Our study has some strengths, including a large amount of dietary and biomarker data, making this one of the largest studies of this type in adolescents. In Australia, most studies that investigated FFQ and erythrocyte fatty acids had sample sizes of less than 60 [10, 47]. We used a specifically designed and validated FFQ for the parent to complete in this age group, allowing us to better record usual dietary intake that is particularly beneficial when collecting information on foods such as fish and seafood as we have a complete fish database that records the amount of EPA and DHA in fish consumed [15].

Our study was limited by the time frame of the assessments, with the 12 month time period represented by the FFQ longer than the 3 month time period represented by the erythrocyte data. There is also a limitation that our study did not capture information on the consumption of dietary fatty acid supplements and therefore this study may not be representative of the population if consuming dietary fatty acid supplements.

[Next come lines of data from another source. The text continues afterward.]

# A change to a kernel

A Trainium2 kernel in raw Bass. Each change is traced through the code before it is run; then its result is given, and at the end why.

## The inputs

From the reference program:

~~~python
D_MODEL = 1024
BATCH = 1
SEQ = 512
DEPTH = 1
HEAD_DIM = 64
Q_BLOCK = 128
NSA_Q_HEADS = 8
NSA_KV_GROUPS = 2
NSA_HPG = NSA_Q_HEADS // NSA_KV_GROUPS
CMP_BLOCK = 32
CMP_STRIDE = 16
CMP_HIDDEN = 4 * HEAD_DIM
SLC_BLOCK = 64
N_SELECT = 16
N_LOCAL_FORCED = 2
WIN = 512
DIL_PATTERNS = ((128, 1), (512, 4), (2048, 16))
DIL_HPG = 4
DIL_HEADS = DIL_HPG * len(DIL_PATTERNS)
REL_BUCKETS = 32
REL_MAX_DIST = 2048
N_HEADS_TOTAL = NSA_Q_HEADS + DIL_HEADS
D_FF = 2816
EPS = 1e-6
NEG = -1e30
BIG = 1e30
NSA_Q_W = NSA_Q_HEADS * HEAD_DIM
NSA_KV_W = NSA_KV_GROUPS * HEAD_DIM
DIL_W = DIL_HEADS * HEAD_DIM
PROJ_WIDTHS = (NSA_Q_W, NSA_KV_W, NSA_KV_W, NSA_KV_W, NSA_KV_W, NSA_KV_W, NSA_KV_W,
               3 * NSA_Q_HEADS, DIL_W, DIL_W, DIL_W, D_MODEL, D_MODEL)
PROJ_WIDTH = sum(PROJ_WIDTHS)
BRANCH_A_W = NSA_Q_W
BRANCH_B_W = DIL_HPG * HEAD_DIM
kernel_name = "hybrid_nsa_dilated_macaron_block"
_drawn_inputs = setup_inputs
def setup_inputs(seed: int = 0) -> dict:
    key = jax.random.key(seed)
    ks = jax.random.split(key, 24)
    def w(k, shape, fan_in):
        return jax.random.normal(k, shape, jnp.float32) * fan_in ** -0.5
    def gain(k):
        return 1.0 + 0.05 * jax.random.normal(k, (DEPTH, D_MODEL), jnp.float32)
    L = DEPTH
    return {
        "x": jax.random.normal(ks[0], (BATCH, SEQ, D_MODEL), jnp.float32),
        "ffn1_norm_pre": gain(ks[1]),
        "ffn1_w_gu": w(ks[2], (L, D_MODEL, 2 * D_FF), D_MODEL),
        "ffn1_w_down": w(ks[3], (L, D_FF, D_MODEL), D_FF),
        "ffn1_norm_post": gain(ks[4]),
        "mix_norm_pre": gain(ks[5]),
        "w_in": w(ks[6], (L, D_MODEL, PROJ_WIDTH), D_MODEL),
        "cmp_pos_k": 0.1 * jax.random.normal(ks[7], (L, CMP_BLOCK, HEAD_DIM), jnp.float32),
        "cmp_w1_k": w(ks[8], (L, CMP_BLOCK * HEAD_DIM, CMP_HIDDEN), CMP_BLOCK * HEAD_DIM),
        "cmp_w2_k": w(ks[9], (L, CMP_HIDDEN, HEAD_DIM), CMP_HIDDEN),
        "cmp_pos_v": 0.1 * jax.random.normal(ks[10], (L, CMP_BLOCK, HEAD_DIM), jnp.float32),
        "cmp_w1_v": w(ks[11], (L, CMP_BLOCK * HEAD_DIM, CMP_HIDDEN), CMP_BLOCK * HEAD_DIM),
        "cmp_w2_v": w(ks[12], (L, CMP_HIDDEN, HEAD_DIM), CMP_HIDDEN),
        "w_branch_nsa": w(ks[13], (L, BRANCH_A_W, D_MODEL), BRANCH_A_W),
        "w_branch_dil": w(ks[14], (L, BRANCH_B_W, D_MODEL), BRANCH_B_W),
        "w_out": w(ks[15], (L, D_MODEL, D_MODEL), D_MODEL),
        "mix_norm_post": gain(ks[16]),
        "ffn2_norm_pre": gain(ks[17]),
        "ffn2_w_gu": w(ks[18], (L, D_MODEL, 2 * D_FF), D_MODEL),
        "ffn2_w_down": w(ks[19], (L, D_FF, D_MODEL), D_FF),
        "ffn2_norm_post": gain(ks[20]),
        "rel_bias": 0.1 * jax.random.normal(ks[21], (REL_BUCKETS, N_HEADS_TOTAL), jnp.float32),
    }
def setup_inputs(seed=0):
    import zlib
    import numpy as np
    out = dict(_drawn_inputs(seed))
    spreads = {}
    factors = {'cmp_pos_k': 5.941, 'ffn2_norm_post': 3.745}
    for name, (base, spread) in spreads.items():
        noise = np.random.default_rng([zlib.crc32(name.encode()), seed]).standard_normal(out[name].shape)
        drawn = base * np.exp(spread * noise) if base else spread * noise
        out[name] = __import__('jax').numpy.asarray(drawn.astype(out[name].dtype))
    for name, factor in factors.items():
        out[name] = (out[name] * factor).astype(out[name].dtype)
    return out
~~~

Potential areas for future research include examining whether external factors such as other dietary factors, along with other modifiable lifestyle factors such as alcohol and smoking, influence the strength of the associations between fatty acid intake and erythrocyte biomarkers. In addition, this study tested the valid parameters of the FFQ data against the erythrocyte data; however, reproducibility was not tested. It would also be interesting to investigate whether this association persists or changes with age.

Conclusions

In conclusion, poor to fair correlations were found between the FFQ and erythrocyte data for DPA, DHA and LA. The Bland–Altman plots suggest poor agreement and a dose-dependent bias between the two measures.